2. Tribal Subdivisions

The tribe have several endogamous divisions, of which the principal are the Raj Pardhans, the Ganda Pardhans and the Thothia Pardhans. The Raj Pardhans appear to be the descendants of alliances between Raj Gonds and Pardhan women. They say that formerly the priests of Bura Deo lived a celibate life, and both men and women attended to worship the god; but on one occasion the priests ran away with some women and after this the Gonds did not know who should be appointed to serve the deity. While they were thus perplexed, a kingri (or rude wooden lyre) fell from heaven on to the lap of one of them, and, in accordance with this plain indication of the divine will, he became the priest, and was the ancestor of the Raj Pardhans; and since this contretemps the priests are permitted to marry, while women are no longer allowed to attend the worship of Bura Deo . The Thothia subtribe are said to be the descendants of illicit unions, the word Thothia meaning ‘maimed’; while the Gandas are the offspring of intermarriages between the Pardhans and members of that degraded caste. Other groups are the Mades or those of the Mad country in Chanda and Bastar , the Khalotias or those of the Chhattisgarh plain, and the Deogarhias of Deogarh in Chhindwara; and there are also some occupational divisions, as the Kandres or bamboo-workers, the Gaitas who act as priests in Chhattisgarh, and the Arakhs who engage in service and sell old clothes.

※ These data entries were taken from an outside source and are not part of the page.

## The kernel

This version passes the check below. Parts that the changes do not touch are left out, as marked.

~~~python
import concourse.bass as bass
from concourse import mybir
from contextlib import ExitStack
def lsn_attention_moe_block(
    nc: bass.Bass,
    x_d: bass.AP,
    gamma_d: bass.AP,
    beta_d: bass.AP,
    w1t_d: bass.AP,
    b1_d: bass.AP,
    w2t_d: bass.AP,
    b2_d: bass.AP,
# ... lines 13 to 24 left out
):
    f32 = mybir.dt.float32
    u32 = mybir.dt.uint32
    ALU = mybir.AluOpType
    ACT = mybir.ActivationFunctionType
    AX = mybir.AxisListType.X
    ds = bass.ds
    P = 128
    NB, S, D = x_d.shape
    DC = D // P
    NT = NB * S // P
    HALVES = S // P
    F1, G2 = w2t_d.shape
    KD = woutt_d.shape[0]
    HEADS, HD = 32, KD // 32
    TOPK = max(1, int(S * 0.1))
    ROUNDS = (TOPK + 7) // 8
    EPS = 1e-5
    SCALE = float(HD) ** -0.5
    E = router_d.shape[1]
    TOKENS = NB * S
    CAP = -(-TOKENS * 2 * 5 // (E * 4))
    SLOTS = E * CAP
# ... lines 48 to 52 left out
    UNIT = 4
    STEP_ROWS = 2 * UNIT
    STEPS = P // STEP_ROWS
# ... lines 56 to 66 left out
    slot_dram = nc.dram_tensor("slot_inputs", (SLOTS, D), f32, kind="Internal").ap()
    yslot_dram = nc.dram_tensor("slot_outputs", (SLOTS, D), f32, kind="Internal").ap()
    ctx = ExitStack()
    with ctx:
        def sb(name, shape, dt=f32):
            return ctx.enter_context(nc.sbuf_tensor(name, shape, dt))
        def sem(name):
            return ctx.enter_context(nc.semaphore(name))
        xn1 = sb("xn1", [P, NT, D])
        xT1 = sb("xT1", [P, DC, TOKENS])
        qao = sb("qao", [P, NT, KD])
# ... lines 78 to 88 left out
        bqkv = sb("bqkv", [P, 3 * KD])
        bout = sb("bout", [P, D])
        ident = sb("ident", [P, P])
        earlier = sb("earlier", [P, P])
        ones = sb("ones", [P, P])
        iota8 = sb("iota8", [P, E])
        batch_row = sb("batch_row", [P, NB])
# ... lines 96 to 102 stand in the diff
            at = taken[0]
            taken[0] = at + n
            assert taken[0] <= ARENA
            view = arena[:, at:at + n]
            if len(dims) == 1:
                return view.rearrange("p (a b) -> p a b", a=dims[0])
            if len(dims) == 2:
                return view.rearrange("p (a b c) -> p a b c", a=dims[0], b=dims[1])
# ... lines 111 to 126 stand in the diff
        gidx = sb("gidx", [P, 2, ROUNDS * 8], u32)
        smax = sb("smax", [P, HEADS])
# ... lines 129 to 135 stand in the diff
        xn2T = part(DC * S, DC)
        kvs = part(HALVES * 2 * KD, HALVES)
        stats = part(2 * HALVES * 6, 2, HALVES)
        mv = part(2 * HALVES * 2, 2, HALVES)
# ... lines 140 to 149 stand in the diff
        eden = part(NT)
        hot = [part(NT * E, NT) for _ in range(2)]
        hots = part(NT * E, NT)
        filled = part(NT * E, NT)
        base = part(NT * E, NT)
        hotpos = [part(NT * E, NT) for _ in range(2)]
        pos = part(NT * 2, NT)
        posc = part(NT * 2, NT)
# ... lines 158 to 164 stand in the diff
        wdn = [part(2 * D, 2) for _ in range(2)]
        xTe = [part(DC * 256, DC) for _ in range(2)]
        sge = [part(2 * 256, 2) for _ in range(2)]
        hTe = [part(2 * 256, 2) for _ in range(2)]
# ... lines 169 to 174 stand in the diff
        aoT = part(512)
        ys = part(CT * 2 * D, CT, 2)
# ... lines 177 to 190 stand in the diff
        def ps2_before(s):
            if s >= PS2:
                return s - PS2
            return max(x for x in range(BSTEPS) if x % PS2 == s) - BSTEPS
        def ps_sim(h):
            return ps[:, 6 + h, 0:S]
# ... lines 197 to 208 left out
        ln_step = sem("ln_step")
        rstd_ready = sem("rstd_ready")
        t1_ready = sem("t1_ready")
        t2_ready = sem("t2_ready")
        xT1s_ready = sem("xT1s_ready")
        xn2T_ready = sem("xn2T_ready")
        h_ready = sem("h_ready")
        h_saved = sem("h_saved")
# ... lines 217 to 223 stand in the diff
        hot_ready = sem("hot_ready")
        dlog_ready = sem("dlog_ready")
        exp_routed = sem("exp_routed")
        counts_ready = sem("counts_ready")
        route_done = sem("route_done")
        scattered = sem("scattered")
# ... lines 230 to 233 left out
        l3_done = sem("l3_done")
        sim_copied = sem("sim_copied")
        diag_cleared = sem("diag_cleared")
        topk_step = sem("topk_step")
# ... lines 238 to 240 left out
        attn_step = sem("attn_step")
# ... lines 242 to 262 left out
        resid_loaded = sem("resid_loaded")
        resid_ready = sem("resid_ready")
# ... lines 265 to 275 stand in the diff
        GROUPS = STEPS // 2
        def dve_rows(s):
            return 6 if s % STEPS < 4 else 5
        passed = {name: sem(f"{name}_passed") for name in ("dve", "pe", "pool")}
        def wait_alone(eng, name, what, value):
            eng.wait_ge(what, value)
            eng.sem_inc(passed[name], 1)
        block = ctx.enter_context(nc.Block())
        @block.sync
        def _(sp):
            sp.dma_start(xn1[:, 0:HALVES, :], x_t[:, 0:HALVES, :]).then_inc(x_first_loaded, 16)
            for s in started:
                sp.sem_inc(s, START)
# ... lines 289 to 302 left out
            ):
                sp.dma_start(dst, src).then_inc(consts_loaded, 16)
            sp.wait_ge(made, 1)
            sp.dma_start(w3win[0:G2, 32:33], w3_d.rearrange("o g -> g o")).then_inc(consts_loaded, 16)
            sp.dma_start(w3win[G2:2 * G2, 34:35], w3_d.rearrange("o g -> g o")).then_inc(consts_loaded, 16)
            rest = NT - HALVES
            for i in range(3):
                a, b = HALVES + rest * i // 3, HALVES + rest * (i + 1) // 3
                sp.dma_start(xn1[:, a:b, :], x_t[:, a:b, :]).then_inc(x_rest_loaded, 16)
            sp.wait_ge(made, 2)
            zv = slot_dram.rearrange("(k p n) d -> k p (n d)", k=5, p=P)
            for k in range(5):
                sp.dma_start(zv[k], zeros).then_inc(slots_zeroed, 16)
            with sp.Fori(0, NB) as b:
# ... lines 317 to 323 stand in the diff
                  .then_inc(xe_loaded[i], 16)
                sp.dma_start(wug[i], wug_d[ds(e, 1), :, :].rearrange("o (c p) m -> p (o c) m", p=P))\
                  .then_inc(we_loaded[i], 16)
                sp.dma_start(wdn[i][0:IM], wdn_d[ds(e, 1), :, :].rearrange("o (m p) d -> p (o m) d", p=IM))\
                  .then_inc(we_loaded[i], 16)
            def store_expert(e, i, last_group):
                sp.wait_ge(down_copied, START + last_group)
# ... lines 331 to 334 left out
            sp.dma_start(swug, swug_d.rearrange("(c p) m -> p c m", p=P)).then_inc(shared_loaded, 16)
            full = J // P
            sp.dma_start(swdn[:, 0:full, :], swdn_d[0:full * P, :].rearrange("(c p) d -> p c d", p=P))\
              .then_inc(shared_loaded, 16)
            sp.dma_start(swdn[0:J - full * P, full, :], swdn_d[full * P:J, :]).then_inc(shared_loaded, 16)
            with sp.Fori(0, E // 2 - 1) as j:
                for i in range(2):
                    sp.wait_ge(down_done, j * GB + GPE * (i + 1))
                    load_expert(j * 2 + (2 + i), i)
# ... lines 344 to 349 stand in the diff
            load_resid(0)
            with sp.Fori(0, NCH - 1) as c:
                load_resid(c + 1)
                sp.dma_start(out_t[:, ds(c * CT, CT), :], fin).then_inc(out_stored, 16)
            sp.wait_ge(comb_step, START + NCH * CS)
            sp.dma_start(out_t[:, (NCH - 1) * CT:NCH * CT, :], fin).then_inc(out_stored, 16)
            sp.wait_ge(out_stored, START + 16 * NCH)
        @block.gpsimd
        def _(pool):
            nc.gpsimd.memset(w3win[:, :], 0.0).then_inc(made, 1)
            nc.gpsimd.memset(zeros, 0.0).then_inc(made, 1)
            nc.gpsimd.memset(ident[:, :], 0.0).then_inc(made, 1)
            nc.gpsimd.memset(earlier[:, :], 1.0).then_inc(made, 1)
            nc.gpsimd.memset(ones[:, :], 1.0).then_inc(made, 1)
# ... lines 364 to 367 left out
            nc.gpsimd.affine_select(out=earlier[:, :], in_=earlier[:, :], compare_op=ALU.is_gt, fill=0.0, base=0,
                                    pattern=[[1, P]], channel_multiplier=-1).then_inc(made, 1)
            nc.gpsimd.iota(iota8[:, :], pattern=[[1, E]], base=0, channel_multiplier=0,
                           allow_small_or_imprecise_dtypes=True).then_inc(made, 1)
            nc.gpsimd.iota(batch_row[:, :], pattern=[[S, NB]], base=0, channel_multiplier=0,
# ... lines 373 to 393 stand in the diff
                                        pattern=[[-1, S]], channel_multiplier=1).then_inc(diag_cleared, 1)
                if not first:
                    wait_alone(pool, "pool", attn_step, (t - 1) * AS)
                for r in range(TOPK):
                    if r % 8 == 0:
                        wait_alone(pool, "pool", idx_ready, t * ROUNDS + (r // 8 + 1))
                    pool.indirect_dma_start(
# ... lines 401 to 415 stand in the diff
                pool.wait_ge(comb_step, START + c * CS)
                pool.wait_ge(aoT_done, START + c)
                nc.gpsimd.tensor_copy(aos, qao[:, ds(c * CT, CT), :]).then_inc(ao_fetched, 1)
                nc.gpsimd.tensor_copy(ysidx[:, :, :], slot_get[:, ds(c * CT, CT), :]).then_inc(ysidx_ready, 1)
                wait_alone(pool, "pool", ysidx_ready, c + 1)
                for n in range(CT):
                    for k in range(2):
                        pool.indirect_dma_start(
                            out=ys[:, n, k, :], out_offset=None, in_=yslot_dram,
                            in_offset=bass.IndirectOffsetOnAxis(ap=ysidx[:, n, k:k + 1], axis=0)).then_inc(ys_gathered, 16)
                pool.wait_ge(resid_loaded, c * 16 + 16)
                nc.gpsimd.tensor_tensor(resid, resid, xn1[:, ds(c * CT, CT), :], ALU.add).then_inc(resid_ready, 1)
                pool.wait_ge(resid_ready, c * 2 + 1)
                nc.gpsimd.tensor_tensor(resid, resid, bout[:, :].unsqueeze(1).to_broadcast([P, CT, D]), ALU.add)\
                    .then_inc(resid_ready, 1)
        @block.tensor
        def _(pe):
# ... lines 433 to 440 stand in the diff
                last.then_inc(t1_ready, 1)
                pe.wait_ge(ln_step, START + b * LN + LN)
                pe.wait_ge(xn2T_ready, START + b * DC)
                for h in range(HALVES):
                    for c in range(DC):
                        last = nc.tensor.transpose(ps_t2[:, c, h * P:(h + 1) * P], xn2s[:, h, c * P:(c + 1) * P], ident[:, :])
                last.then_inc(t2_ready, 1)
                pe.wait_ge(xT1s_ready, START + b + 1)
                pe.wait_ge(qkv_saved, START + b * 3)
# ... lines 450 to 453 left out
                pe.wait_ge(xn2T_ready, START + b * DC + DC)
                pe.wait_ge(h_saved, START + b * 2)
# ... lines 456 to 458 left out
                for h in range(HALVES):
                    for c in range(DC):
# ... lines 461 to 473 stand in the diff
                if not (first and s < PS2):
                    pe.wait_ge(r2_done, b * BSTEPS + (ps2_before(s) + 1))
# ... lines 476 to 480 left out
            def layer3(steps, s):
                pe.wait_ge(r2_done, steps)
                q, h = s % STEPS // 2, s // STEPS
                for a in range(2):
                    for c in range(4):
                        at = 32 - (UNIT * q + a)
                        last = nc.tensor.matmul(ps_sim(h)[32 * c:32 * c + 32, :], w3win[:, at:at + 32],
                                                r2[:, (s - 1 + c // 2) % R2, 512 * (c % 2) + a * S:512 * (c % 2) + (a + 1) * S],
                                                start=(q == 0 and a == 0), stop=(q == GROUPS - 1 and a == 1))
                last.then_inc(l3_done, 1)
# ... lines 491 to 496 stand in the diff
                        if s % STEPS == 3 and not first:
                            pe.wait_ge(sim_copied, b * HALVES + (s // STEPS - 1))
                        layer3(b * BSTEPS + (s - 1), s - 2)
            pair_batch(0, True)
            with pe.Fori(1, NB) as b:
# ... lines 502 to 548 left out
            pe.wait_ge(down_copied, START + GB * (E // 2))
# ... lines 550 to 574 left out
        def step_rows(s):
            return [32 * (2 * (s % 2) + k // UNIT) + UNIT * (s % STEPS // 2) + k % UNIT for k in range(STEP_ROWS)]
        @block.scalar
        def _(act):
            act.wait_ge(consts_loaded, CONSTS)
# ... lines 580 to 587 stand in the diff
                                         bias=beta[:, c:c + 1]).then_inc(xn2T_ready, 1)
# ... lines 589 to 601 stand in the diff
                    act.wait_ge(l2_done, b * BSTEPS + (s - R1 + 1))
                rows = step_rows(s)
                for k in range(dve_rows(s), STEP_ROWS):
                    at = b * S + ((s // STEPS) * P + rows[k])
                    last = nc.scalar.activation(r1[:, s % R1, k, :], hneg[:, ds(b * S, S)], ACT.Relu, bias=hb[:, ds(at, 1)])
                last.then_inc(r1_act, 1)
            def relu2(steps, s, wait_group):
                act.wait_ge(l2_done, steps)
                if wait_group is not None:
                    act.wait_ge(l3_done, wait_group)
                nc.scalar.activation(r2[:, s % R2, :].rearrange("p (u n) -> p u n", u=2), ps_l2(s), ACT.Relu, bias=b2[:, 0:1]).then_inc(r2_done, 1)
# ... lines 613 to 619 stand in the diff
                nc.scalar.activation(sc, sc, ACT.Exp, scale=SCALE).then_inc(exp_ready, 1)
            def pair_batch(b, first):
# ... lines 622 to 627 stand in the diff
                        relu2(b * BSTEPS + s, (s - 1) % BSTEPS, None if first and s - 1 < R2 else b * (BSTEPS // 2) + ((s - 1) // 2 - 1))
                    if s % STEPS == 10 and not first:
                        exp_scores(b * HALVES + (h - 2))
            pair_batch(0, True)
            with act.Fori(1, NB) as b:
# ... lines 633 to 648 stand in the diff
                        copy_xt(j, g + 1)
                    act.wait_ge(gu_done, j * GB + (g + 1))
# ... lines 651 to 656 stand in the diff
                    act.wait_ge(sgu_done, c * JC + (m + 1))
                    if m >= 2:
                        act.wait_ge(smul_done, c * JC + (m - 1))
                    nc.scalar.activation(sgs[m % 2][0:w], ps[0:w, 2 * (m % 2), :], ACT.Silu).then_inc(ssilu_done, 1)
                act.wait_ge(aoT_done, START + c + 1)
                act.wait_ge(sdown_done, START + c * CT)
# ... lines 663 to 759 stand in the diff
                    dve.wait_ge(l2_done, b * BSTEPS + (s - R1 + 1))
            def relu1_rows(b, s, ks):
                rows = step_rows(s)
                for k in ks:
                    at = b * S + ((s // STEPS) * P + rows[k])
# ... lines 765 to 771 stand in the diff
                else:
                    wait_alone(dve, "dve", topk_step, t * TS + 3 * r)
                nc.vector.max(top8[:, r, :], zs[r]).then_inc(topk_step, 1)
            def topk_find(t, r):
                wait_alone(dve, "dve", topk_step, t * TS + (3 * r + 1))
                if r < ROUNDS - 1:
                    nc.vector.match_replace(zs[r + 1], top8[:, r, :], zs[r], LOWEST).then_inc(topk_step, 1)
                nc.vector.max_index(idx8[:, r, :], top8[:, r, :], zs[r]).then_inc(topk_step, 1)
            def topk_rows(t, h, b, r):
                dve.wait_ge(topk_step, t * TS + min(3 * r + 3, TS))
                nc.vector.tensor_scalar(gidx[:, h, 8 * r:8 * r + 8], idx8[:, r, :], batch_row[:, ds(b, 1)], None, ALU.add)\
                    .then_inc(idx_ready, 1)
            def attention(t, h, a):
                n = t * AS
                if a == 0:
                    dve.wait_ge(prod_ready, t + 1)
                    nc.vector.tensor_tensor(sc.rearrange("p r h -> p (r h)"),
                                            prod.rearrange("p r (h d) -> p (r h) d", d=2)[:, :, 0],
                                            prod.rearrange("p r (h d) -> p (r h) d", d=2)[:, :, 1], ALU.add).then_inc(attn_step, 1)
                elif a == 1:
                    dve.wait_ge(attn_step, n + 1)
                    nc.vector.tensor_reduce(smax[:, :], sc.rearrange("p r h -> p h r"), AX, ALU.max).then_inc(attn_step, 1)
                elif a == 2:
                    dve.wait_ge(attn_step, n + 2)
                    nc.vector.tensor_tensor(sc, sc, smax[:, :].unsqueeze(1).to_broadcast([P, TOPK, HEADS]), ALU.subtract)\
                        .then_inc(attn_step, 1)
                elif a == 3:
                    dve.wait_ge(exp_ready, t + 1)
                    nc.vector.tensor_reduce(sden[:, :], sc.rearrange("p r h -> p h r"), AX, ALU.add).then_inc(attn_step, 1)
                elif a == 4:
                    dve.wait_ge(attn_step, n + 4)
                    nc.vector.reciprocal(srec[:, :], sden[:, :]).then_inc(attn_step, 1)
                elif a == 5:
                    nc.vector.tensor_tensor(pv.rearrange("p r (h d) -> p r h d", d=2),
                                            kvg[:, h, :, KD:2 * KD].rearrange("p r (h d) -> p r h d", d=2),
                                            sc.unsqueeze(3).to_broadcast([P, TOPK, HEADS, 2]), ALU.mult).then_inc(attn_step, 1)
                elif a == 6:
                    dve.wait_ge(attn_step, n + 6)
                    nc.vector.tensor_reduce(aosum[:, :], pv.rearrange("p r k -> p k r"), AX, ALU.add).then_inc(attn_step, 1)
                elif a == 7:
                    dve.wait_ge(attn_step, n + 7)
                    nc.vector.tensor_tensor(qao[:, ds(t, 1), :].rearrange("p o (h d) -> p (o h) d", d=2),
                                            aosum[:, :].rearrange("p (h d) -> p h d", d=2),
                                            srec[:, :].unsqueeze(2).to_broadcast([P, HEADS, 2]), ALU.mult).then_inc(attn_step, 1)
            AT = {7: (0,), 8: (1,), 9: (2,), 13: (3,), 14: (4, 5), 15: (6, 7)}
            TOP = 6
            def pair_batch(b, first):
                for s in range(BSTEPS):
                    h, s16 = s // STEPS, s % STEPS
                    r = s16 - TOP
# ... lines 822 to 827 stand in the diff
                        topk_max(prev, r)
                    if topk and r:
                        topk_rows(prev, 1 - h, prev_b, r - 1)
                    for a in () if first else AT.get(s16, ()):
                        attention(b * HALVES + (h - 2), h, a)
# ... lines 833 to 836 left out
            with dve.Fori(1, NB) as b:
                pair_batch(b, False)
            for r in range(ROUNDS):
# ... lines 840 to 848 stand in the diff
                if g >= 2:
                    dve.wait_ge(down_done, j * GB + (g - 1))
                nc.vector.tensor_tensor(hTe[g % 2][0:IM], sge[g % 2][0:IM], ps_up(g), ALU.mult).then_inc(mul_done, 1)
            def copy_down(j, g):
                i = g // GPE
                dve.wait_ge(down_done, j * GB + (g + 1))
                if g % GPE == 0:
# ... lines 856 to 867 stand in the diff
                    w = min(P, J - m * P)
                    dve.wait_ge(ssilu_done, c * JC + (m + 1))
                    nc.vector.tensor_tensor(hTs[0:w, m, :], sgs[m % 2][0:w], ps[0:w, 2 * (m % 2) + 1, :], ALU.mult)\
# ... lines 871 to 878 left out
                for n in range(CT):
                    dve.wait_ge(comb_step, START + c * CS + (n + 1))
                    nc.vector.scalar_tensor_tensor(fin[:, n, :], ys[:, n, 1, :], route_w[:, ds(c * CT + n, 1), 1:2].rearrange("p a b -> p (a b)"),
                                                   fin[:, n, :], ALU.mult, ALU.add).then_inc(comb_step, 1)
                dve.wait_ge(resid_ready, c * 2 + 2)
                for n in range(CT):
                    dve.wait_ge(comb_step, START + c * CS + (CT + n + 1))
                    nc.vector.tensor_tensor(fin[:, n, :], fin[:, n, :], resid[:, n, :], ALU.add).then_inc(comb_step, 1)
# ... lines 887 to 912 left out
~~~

A curious grouping is found in Chanda, where the tribe are divided into the Gond Patharis and Chor or ‘Thief’ Patharis. The latter have obtained their name from their criminal propensities, but they are said to be proud of it and to refuse to intermarry with any families not having the designation of Chor Pathari. In Raipur the Patharis are said to be the offspring of Gonds by women of other castes, and the descendants of such unions. The exogamous divisions of the Pardhans are the same as those of the Gonds , and like them they are split up into groups worshipping different numbers of gods whose members may not marry with one another.

3. Marriage

A Pardhan wedding is usually held in the bridegroom’s village in some public place, such as the market or cross-roads. The boy wears a blanket and carries a dagger in his hand. The couple walk five times round in a circle, after which the boy catches hold of the girl’s hand. He tries to open her fist which she keeps closed, and when he succeeds in this he places an iron ring on her little finger and puts his right toe over that of the girl’s. The officiating priest then ties the ends of their clothes together and five chickens are killed. The customary bride-price is R, but it varies in different localities. A widower taking a girl bride has, as a rule, to pay a double price. A widow is usually taken in marriage by her deceased husband’s younger brother.

4. Religion

As the priests of the Gonds , the Pardhans are employed to conduct the ceremonial worship of their great god Bura Deo , which takes place on the third day of the bright fortnight of Baisakh (April). Many goats or pigs are then offered to him with liquor, cocoanuts, betel-leaves, flowers, lemons and rice. Bura Deo is always enshrined under a tree outside the village, either of the mahua or saj ( Terminalia tomentosa ) varieties. In Chhattisgarh the Gonds say that the origin of Bura Deo was from a child born of an illicit union between a Gond and a Rawat woman. The father murdered the child by strangling it, and its spirit then began to haunt and annoy the man and all his relations, and gradually extended its attentions to all the Gonds of the surrounding country. It finally consented to be appeased by a promise of adoration from the whole tribe, and since then has been installed as the principal deity of the Gonds . The story is interesting as showing how completely devoid of any supernatural majesty or power is the Gond conception of their principal deity.

5. Social Customs

Like the Gonds , the Pardhans will eat almost any kind of food, including beef, pork and the flesh of rats and mice, but they will not eat the leavings of others. They will take food from the hands of Gonds , but the Gonds do not return the compliment. Among the Hindus generally the Pardhans are much despised, and their touch conveys impurity while that of a Gond does not. Every Pardhan has tattooed on his left arm near the inside of the elbow a dotted figure which represents his totem or the animal, plant or other natural object after which his sept is named. Many of them have a better type of countenance than the Gonds , which is perhaps due to an infusion of Hindu blood. They are also generally more intelligent and cunning. They have criminal propensities, and the Patharias of Chhattisgarh are especially noted for cattle-lifting and thieving. Writing forty years ago Captain Thomson described the Pardhans of Seoni as bearing the very worst of characters, many of them being regular cattle-lifters and gang robbers. In some parts of Seoni they had become the terror of the village proprietors, whose houses and granaries they fired if they were in any way reported on or molested. Since that time the Pardhans have become quite peaceable, but they still have a bad reputation for petty thieving.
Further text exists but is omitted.